• **YOUR TASK**
Where the records below reach the line containing "mod_cols_mm sa_ready ca_ready", start transcribing, and end with the line containing "qk_row_lo_ready mod_row_mm gate_in_ready", exactly and with nothing else added.

• **DATASET RECORDS**
⁂

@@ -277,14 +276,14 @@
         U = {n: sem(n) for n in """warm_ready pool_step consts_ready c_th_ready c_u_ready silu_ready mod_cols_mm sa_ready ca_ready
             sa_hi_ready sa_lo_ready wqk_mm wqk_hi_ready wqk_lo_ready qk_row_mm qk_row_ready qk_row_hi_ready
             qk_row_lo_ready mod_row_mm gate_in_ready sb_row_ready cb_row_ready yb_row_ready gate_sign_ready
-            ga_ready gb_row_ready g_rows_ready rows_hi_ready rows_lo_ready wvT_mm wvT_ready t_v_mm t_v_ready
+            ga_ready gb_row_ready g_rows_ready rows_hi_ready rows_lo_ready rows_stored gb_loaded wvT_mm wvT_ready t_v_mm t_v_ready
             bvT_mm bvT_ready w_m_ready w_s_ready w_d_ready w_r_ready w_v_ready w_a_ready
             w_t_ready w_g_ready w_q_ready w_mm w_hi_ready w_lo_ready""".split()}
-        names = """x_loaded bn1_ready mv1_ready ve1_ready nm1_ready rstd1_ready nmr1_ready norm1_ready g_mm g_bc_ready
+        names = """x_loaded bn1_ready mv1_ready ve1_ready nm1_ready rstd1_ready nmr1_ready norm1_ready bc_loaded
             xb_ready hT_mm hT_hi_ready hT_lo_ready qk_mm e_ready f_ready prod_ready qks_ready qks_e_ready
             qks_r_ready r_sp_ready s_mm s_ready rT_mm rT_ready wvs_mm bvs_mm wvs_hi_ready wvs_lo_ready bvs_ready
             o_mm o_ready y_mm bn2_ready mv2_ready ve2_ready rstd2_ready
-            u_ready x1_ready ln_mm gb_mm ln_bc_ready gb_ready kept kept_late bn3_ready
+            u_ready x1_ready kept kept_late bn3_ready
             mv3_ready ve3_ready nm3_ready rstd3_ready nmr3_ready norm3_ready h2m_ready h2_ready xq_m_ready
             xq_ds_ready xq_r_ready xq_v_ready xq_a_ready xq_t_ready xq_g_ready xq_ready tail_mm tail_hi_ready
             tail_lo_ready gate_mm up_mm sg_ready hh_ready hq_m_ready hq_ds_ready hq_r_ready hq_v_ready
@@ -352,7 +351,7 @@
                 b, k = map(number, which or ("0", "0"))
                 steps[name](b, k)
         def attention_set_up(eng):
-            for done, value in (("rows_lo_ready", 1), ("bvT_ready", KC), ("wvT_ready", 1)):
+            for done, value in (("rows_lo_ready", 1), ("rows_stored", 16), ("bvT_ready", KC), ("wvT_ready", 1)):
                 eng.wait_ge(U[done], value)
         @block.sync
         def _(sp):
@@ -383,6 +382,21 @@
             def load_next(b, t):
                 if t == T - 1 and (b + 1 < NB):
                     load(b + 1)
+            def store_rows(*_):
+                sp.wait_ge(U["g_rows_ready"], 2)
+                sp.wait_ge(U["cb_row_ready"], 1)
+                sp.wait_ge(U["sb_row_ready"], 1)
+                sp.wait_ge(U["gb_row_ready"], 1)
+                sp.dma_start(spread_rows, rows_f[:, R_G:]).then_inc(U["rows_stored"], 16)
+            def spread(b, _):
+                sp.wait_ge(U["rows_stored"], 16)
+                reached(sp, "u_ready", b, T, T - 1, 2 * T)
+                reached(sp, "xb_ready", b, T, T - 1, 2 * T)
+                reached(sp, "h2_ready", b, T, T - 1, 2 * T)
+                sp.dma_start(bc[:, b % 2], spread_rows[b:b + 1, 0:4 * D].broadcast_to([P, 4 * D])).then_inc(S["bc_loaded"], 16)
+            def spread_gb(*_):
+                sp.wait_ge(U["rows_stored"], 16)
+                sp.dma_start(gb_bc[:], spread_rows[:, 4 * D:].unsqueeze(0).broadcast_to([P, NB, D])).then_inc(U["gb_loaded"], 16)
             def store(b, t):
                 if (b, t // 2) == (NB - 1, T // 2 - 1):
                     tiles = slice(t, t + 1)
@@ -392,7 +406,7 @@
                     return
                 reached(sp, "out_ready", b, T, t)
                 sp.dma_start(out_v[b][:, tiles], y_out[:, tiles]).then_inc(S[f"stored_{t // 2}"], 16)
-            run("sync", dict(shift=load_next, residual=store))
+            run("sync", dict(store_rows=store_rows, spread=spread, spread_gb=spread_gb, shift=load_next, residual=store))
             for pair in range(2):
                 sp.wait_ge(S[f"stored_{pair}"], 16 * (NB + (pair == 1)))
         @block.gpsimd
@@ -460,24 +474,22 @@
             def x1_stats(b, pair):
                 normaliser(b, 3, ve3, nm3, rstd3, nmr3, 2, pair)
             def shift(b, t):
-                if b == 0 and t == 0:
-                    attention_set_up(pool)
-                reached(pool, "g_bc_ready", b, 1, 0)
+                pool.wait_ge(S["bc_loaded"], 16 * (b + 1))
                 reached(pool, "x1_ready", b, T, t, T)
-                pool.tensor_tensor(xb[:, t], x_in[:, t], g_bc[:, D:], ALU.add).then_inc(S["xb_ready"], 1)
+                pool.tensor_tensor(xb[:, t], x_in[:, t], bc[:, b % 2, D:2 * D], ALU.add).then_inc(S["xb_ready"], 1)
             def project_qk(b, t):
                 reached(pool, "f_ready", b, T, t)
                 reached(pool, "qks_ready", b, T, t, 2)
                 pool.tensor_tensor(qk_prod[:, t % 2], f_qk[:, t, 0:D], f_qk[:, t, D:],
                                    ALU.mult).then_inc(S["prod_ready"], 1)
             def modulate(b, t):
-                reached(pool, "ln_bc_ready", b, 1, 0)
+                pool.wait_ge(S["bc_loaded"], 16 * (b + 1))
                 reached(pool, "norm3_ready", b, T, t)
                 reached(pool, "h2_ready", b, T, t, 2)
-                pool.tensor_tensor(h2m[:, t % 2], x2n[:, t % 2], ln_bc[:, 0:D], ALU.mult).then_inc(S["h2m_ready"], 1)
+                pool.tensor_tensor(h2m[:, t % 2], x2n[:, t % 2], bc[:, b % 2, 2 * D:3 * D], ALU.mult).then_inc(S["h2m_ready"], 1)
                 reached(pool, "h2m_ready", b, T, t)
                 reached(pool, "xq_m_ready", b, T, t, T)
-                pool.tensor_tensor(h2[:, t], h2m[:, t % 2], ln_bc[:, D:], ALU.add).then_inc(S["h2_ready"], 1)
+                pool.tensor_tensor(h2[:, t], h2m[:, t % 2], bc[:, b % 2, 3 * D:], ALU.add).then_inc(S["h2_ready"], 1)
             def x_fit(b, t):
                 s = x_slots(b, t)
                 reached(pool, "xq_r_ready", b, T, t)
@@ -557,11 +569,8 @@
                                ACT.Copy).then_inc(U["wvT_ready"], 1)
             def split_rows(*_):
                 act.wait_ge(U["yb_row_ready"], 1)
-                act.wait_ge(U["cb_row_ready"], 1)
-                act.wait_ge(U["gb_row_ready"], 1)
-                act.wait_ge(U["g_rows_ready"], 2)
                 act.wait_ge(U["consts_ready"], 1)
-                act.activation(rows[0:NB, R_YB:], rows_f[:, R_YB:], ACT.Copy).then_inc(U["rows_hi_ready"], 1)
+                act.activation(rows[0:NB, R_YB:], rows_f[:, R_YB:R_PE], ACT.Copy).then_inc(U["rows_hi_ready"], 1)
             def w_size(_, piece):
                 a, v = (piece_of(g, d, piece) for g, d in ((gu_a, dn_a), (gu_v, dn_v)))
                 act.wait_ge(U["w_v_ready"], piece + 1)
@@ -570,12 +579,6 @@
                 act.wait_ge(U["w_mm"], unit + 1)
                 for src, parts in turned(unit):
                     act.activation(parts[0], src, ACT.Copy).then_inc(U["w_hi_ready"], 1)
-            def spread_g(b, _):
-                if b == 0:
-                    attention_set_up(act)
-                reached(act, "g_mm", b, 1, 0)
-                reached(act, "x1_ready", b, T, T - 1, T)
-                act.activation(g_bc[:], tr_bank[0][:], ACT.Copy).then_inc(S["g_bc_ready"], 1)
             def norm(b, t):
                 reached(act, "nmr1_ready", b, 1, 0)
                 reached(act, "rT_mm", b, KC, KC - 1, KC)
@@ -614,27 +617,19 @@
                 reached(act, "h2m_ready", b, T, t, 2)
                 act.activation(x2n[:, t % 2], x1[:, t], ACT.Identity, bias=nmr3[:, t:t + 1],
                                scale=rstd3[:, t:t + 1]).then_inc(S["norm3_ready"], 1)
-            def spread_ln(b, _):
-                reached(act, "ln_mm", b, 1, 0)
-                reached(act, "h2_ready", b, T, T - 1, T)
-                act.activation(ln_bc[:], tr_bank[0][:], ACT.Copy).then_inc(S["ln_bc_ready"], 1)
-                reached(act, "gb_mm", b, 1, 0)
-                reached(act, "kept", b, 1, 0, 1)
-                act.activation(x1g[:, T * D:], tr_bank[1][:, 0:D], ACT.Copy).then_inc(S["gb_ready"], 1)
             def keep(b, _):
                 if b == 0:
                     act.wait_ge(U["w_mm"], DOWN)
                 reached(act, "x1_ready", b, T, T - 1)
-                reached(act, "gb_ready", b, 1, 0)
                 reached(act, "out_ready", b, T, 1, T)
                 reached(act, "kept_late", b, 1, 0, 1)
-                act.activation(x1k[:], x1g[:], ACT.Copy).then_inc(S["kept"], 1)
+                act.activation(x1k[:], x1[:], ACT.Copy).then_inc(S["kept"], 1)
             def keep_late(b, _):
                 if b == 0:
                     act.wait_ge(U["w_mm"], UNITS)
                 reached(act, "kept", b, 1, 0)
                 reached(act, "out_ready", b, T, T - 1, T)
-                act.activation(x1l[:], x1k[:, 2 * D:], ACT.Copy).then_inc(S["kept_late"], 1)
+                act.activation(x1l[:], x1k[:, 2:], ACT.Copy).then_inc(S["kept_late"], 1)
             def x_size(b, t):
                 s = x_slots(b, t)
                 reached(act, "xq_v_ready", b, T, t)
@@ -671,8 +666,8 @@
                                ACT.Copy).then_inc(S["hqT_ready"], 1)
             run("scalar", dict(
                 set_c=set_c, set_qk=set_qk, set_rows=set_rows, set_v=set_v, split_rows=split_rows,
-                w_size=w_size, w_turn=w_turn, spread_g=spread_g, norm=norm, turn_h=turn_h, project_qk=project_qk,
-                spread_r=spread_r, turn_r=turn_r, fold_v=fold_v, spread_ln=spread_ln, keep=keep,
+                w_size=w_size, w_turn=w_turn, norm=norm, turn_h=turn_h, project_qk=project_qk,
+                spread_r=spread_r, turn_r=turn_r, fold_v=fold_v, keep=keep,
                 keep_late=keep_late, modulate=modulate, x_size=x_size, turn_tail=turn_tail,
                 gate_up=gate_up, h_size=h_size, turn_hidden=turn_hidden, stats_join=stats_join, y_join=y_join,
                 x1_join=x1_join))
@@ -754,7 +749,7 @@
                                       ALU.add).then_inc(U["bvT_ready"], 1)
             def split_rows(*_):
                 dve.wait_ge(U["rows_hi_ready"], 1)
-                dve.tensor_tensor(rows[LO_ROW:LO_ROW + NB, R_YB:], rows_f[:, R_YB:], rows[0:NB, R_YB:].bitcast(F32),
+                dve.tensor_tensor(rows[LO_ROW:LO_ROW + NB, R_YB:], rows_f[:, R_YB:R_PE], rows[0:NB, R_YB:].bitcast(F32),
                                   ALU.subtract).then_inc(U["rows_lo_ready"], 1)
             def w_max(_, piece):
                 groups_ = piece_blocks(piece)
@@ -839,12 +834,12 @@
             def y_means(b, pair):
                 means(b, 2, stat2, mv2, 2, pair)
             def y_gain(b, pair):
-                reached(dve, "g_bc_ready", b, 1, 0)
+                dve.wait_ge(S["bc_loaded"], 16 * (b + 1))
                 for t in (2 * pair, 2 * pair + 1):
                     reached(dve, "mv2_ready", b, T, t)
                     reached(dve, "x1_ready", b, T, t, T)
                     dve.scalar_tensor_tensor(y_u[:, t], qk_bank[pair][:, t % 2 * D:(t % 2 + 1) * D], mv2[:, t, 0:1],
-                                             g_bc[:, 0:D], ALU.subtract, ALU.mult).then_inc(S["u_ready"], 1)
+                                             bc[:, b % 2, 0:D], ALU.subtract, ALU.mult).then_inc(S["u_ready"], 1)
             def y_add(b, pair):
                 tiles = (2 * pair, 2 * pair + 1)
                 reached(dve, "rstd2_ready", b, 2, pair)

⁂

• **ANSWER BOX**
         U = {n: sem(n) for n in """warm_ready pool_step consts_ready c_th_ready c_u_ready silu_ready mod_cols_mm sa_ready ca_ready
             sa_hi_ready sa_lo_ready wqk_mm wqk_hi_ready wqk_lo_ready qk_row_mm qk_row_ready qk_row_hi_ready
             qk_row_lo_ready mod_row_mm gate_in_ready sb_row_ready cb_row_ready yb_row_ready gate_sign_ready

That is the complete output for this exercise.